The rest of the show will hit all the beats you expect, where Akko and crew go to class and gain additional abilities, and more side characters are introduced. That's really where this show shines. The characters are all great. I could list a dozen off the top of my head that I really liked, and in that vein of being aimed at a younger audience, nobody's ever irredeemable. It's another of those shows I've touted in the past that throws a relatively large number of characters at you pretty quickly but makes them all immediately likable and memorable. Akko even quickly gains a rival, at least according to Akko, and in a refreshing play on the trope, this girl, Diana Cavendish, is almost immediately shown to be a good person at heart.

There's an additional plot arc, which will supply the main conflict for the series, of Akko trying to figure out all the secrets of Chariot's wand that she now possesses, with the help of a sympathetic faculty member, Professor Ursula, who takes on the role of Akko's mentor. Well, not so much takes it on as gets ordered to by the headmistress, though she would have wanted to anyway. What's also not so surprising is that Akko is pretty inept at magic, and she barely improves, making me wonder how she got admitted to the school in the first place. This also ties in with the school wanting to repair magic's image in the larger world, and some political goings-on that have various effects on specific characters, plus a shady figure trying to take advantage of it.

And then there's the twist. There's a big reveal, but one that had been heavily foreshadowed since very early on, and even before they started letting on, it was pretty obvious it would turn out that way. However, when even the character who needs to know finally learns the secret, there's an additional twist thrown in that I thought was very well done.

Sweet story, great characterization (Constance is best witch, and how appropriate that the show ends with a little gem from her), good art, good music. An easy recommendation. My only complaint was that they glossed over how Chariot had originally lost her wand such that Akko could have found it. I thought they would have made a plot point that she'd given it up, ran out of time in the task she was trying to complete with it, or been judged unworthy of it for some reason, but it just gets ignored.

The show was originally pitched by concept, and an example episode was made as a short film, which has the same title as the series. It could reasonably slot in as a bonus episode sometime during the series, though the series did go a different direction on a couple of the plot points. Then before the series premiered, another short film was made, this one double length, called Little Witch Academia: The Enchanted Parade. It also could easily slot in as a bonus episode during the early to middle part of the series, and I'd recommend watching them after the series, or at least partway into it, to avoid some minor spoilers.

Rating: very good.
25 episodes + 2 short films, relevant genres: fantasy, coming of age.
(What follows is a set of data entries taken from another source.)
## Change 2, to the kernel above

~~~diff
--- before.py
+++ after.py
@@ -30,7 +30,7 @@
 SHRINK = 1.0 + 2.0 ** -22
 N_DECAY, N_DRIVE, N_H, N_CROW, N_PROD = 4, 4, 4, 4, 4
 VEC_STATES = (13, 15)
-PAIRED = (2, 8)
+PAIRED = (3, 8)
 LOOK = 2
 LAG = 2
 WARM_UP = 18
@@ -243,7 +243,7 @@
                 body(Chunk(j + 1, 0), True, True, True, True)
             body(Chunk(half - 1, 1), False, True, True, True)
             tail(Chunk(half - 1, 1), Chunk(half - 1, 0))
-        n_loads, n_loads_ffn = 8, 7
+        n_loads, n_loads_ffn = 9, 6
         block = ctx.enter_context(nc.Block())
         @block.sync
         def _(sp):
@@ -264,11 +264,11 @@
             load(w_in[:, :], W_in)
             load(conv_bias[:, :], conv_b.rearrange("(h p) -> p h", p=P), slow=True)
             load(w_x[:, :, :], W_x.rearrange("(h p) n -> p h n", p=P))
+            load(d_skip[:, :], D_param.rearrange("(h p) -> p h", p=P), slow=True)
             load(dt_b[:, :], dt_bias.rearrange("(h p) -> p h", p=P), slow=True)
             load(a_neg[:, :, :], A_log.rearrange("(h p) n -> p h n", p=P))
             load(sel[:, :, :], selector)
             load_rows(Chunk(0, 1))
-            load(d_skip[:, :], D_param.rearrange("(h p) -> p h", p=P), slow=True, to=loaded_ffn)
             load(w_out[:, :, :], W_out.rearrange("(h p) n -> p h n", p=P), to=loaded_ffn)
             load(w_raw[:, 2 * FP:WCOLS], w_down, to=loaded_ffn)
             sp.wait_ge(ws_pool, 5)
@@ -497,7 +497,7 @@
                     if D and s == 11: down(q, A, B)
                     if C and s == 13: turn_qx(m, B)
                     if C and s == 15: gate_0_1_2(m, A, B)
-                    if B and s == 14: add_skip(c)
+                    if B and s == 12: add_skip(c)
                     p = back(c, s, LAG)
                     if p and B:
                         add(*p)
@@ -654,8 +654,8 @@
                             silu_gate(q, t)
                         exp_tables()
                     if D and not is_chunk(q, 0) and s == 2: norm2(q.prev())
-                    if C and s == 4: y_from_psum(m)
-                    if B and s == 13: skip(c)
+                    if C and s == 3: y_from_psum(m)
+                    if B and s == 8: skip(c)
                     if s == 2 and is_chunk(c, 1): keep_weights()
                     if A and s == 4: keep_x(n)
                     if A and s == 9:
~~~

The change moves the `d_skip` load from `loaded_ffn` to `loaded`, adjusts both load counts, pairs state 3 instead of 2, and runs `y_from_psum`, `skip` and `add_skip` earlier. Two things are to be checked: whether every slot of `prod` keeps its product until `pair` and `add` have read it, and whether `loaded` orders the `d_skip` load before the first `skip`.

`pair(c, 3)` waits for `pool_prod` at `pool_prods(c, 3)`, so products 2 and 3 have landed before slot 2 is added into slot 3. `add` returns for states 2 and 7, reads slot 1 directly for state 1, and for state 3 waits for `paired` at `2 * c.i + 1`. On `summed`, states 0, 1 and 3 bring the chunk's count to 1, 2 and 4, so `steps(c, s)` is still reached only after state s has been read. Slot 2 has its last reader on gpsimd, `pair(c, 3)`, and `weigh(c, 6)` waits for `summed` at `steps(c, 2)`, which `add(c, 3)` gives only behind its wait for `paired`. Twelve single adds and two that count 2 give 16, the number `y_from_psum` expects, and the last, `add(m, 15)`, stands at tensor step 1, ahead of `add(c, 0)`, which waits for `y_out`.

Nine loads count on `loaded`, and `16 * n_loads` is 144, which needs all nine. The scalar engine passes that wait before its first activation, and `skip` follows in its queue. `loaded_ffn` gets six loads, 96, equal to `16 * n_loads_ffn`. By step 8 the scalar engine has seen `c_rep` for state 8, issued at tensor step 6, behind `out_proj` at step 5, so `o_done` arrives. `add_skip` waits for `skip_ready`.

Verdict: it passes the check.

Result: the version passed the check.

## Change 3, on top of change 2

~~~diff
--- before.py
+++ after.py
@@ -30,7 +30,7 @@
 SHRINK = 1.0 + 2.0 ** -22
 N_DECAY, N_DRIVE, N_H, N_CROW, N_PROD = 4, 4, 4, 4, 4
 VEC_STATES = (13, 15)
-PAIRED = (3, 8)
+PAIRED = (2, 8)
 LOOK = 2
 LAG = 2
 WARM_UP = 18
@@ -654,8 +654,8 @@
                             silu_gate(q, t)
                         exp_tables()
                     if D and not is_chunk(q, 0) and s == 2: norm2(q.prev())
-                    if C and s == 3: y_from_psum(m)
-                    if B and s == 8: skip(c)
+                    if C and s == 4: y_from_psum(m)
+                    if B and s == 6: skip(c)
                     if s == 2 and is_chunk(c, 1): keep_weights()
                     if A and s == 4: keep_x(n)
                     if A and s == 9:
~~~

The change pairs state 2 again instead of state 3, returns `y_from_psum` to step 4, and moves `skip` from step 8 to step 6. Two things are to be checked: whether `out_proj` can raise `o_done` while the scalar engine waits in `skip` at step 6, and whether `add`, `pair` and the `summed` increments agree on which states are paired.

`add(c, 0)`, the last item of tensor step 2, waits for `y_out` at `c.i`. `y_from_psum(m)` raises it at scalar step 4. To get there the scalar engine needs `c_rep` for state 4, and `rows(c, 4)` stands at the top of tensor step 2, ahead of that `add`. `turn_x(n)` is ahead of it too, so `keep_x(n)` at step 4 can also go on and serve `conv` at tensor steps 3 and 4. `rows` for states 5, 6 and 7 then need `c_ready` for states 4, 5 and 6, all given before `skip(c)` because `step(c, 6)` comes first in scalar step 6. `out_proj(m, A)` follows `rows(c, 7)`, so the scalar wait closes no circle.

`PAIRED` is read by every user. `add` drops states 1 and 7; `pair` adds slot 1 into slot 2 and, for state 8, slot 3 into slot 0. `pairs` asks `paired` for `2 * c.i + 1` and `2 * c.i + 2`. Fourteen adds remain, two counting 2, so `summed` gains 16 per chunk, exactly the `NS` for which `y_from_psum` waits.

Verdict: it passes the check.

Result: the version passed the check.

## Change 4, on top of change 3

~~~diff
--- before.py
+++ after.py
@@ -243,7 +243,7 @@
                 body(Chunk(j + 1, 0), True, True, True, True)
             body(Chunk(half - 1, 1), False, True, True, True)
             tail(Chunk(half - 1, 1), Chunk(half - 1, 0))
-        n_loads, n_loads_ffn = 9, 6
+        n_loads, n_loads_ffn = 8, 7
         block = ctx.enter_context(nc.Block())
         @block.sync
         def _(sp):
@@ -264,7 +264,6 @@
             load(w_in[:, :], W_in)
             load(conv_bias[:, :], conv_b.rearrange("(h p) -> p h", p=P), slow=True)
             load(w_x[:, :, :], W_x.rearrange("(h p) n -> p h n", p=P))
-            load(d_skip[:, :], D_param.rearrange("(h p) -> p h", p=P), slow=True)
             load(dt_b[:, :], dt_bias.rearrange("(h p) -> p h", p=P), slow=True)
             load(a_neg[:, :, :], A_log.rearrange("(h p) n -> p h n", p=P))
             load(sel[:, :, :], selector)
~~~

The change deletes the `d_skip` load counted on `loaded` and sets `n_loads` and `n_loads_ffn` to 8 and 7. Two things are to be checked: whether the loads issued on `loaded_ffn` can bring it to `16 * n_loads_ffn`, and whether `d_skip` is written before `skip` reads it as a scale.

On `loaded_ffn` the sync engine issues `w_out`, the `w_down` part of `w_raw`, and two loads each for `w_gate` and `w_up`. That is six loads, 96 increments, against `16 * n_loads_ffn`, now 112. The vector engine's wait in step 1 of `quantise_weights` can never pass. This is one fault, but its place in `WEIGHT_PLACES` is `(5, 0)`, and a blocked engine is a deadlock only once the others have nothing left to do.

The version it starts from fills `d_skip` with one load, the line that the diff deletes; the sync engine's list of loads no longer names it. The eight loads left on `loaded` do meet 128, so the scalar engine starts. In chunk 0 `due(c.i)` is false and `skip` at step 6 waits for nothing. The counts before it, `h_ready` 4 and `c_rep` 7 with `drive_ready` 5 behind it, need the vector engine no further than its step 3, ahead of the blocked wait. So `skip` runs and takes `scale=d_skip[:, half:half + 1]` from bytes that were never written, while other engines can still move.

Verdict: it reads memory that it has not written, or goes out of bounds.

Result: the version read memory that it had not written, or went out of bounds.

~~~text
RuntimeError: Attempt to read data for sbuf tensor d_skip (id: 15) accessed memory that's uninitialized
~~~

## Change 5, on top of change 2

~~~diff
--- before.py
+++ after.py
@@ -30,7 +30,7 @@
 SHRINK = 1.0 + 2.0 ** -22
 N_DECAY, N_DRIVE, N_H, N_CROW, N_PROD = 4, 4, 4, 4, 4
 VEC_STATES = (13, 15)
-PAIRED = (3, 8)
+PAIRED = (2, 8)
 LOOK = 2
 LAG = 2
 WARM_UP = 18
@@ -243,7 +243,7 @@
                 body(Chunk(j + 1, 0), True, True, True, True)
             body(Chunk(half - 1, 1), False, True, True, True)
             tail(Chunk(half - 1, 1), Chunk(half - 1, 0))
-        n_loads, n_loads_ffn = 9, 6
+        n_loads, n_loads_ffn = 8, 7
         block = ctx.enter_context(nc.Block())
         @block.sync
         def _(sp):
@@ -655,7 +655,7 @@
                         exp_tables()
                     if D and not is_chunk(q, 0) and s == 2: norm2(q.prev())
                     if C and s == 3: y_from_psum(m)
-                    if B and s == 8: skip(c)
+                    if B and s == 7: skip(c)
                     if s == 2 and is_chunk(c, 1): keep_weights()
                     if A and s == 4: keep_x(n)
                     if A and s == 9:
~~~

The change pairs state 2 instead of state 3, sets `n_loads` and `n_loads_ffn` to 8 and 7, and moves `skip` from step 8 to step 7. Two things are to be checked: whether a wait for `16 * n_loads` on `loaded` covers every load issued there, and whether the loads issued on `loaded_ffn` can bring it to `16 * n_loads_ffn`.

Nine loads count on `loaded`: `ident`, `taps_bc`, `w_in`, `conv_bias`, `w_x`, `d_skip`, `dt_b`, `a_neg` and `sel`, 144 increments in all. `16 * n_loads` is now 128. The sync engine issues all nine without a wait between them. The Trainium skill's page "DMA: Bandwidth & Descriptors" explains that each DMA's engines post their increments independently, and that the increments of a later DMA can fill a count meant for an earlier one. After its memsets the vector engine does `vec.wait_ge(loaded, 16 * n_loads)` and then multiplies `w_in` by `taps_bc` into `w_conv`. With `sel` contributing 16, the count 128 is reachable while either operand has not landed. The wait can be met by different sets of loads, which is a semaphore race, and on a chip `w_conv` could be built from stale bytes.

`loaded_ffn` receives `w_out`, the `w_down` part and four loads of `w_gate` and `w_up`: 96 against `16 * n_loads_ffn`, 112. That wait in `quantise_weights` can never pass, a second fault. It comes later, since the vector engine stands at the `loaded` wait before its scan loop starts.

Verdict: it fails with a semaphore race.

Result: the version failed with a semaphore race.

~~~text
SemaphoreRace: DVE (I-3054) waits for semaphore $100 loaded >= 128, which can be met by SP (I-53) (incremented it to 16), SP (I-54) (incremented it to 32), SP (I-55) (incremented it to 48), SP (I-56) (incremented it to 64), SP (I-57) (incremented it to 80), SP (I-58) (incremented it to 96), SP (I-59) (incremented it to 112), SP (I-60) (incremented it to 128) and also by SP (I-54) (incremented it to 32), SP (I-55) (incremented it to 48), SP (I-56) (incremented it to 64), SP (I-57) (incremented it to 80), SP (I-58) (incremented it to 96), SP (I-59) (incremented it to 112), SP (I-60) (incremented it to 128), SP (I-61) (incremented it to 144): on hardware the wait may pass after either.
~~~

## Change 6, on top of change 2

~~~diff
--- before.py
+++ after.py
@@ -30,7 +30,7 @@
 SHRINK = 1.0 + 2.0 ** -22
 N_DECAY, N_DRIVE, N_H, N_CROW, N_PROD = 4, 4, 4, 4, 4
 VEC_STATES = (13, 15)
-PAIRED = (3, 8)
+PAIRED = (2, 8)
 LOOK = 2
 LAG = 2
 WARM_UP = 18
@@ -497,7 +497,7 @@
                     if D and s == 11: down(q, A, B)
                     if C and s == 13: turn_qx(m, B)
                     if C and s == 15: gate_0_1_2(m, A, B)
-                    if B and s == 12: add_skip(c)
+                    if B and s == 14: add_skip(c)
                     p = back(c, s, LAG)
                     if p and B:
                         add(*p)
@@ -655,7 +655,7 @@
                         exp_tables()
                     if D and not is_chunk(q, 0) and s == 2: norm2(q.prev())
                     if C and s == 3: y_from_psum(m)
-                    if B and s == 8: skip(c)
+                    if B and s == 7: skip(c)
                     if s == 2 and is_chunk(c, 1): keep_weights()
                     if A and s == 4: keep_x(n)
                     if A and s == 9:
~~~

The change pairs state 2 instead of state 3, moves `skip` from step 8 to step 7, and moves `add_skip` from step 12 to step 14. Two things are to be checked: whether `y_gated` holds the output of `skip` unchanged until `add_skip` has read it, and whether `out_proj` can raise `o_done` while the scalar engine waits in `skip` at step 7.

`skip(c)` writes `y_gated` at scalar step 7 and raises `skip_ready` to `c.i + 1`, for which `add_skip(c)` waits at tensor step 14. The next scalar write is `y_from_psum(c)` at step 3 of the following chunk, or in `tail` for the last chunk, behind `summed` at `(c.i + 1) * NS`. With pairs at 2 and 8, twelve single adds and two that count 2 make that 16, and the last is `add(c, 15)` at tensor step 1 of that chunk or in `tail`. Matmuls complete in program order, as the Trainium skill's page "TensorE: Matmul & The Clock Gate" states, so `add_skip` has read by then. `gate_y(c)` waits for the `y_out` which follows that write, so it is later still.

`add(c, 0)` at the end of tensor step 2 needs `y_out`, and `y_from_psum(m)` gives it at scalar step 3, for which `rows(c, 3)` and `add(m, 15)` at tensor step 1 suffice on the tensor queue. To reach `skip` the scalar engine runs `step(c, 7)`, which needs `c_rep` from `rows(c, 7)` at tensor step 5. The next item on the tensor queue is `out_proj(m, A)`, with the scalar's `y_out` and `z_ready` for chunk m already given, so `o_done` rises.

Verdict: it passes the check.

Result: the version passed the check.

Maria Watches Over Us is a series that is hard to discuss, because by its nature, it's a bit unfocused a lot of the time. Seasons 1, 3, and 4 all had that same title, but season 2 had a subtitle for some reason (Maria Watches Over Us: Spring). Season 3 was also different, as it was only 5 episodes (whereas the other seasons were 13), it was an OVA, and the episodes were double length.

Now that the administrative stuff is out of the way, let me address the elephant in the room: yes, the Maria in the title refers to the Virgin Mary, and the translation of the title into English sometimes uses that. It's also sometimes translated as Maria is Watching, which is a tad... creepy. But I digress. Now I need to tell you why the series is worth watching even if the title alone immediately turns you off.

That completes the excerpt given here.